Как же я ошибалась! Как я была наказана за свою самонадеянность! Еще пять минут назад я недоумевала, почему Селина не смогла справиться с рисунком. Не так уж он и сложен, а она вовсе не неумеха, но, взяв в руки золотой шнур и сделав первый стежок, я застыла в растерянности: шнур извивался, как живая змея, и совершенно не желал быть пристегнутым к ткани!

Пока я вонзала иглу в ткань, шнур выскальзывал из-под пальцев, как смазанный жиром. Он вырывался из-под булавок, которыми я его прикрепляла к ткани. Приноровившись, я сильнее прижала его, пытаясь закрепить стежком, но он сам по себе дергался, не желая ложиться точно по нарисованной линии. Я рассерженно дергала иглу, но при этом рвала шелковую нить. Немного отдышавшись и успокоившись, я начинала снова. И все повторялось.

Поковырявшись и так, и этак, я с недоумением и расстройством отложила пяльцы. Шнур, в очередной раз изогнувшись, свернулся клубочком.

Вот ведь незадача. Что же мне делать?

А что я раньше делала, когда раз за разом рвалась непрочная тонкая нитка, принося в безупречный рисунок беспорядок?

«Дорогу осилит идущий, дело подчиняется упорному», – упрямо твердила я и начинала все сначала, пока не добивалась своего.

А разве сейчас у меня есть выбор?

Тяжело вздохнув, я положила шнур на ладонь. Была какая-то странность в его внутренней теплоте, будто не один час лежал он на ярком весеннем солнышке и теперь неохотно отдавал это тепло моим пальцам. Шнур как шнур, необычайно тяжелый, почти не перекрученный, нити плотно прилегают друг к другу, как приклеенные, однако никогда еще при мне ни один шнур не вел себя, как дикая кошка, которую нужно понемногу и осторожно приманивать куриным крылышком.

Прошло немало времени, прежде чем мы друг к другу привыкли и я смогла сделать несколько первых стежков, закрепив шнур там, где положено. Работа обещала быть долгой.

…А потом все само собой пошло-поехало, и я по привычке запела старую песенку, которую обычно пела, вышивая:

Игла, иголочка моя,Прошу тебя, иголка,Найди ее, молю тебя,Мою страну из шелка.Один стежок, другой стежок –Течет река, идет снежок…Там изумрудные поля,Лазоревые дали,Там все, о чем мечтаю я,Там горя не видали.Один стежок, другой стежок –Танцуй, иголка, мой дружок…

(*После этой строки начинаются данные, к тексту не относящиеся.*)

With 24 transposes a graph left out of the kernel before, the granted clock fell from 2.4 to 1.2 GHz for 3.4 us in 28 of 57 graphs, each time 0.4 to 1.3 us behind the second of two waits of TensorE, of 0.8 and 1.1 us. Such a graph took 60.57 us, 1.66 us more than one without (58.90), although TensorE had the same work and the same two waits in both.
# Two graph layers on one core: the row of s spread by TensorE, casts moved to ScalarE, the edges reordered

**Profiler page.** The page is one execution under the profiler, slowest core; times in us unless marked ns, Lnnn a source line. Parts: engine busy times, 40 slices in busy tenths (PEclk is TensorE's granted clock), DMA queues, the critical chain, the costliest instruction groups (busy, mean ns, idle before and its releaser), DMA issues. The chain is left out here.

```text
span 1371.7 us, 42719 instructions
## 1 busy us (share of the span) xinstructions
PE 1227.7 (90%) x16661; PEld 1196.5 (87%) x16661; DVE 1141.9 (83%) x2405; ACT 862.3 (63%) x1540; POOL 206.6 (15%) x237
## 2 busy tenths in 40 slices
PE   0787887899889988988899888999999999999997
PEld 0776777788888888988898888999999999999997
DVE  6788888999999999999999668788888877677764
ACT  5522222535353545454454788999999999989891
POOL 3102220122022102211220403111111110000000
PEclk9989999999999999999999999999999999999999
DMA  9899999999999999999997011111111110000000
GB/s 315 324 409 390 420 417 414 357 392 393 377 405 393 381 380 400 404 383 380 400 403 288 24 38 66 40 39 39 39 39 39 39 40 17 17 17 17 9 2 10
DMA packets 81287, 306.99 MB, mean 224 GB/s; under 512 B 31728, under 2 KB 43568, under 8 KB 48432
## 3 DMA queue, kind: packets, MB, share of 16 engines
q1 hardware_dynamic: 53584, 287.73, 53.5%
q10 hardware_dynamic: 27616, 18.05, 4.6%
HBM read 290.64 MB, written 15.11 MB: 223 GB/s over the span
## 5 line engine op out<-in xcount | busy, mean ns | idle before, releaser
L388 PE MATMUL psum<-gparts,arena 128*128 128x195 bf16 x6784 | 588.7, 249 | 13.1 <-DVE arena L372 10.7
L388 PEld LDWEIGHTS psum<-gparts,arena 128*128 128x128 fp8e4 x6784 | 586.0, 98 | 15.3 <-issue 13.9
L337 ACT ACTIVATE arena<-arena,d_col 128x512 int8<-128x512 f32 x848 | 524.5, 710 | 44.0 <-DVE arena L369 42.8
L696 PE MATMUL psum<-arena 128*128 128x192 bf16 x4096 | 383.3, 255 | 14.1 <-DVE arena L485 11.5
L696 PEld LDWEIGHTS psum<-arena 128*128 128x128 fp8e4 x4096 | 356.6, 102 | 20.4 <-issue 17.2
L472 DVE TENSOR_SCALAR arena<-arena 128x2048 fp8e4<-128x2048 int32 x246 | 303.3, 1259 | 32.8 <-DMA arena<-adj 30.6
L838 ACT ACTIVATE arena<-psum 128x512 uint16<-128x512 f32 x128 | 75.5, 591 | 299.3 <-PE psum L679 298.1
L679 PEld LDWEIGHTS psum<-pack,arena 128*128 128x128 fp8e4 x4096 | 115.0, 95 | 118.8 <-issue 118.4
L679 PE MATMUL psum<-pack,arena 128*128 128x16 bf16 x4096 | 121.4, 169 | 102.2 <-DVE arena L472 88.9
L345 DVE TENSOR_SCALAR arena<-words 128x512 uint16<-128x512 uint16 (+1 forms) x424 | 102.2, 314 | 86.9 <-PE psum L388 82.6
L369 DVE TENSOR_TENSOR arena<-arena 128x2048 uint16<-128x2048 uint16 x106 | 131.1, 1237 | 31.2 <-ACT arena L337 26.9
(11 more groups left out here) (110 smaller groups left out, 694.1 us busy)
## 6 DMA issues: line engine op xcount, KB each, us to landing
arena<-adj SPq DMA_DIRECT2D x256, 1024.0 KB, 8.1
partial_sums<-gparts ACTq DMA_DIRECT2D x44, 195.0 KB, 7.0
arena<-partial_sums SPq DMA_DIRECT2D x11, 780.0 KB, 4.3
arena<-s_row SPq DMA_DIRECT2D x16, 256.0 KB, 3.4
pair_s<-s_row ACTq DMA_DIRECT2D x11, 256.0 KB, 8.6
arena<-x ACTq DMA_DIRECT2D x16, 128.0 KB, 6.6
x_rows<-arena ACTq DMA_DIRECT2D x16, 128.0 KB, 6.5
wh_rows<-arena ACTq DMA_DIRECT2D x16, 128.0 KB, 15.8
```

Работу я заканчивала при свете свечи. Я почти не заметила, как прошел день, как, отмеряя время, проехались солнечные квадраты по каменному полу светелки. Вставая только затем, чтобы наскоро перекусить и размять косточки, я корпела над самой невероятной, самой сложной работой в моей жизни. В конце концов я подчинила себе шнур (или он вдоволь наигрался со мной) и работа пошла на удивление скоро, но когда, отложив пяльцы в сторону, я смотрела на вышитую неизвестную мне букву, то чувствовала не гордость от хорошо сделанной работы, не радость победы, меня донимало любопытство – что это значит? Похожий на раскидистое дерево или на упрямую бычью голову знак выглядел не просто внушительно – от него исходила уверенность, сила, надежность и непоколебимость…

Ни один человек в мире не смог бы меня убедить, что шнур самый обычный, буква есть просто буква, а моя работа будет повешена в рамочке на стенке. Нет, здесь было много больше того, что можно увидеть глазами. Здесь попахивало колдовством, и это приводило меня в ужас. Подтверждались мои худшие опасения, вдоволь перестиранные за время моего путешествия к замку.

Но как бы меня ни донимали самые невероятные догадки, я уснула, едва добравшись до подушки, остро и почему-то тревожно пахнущей травами.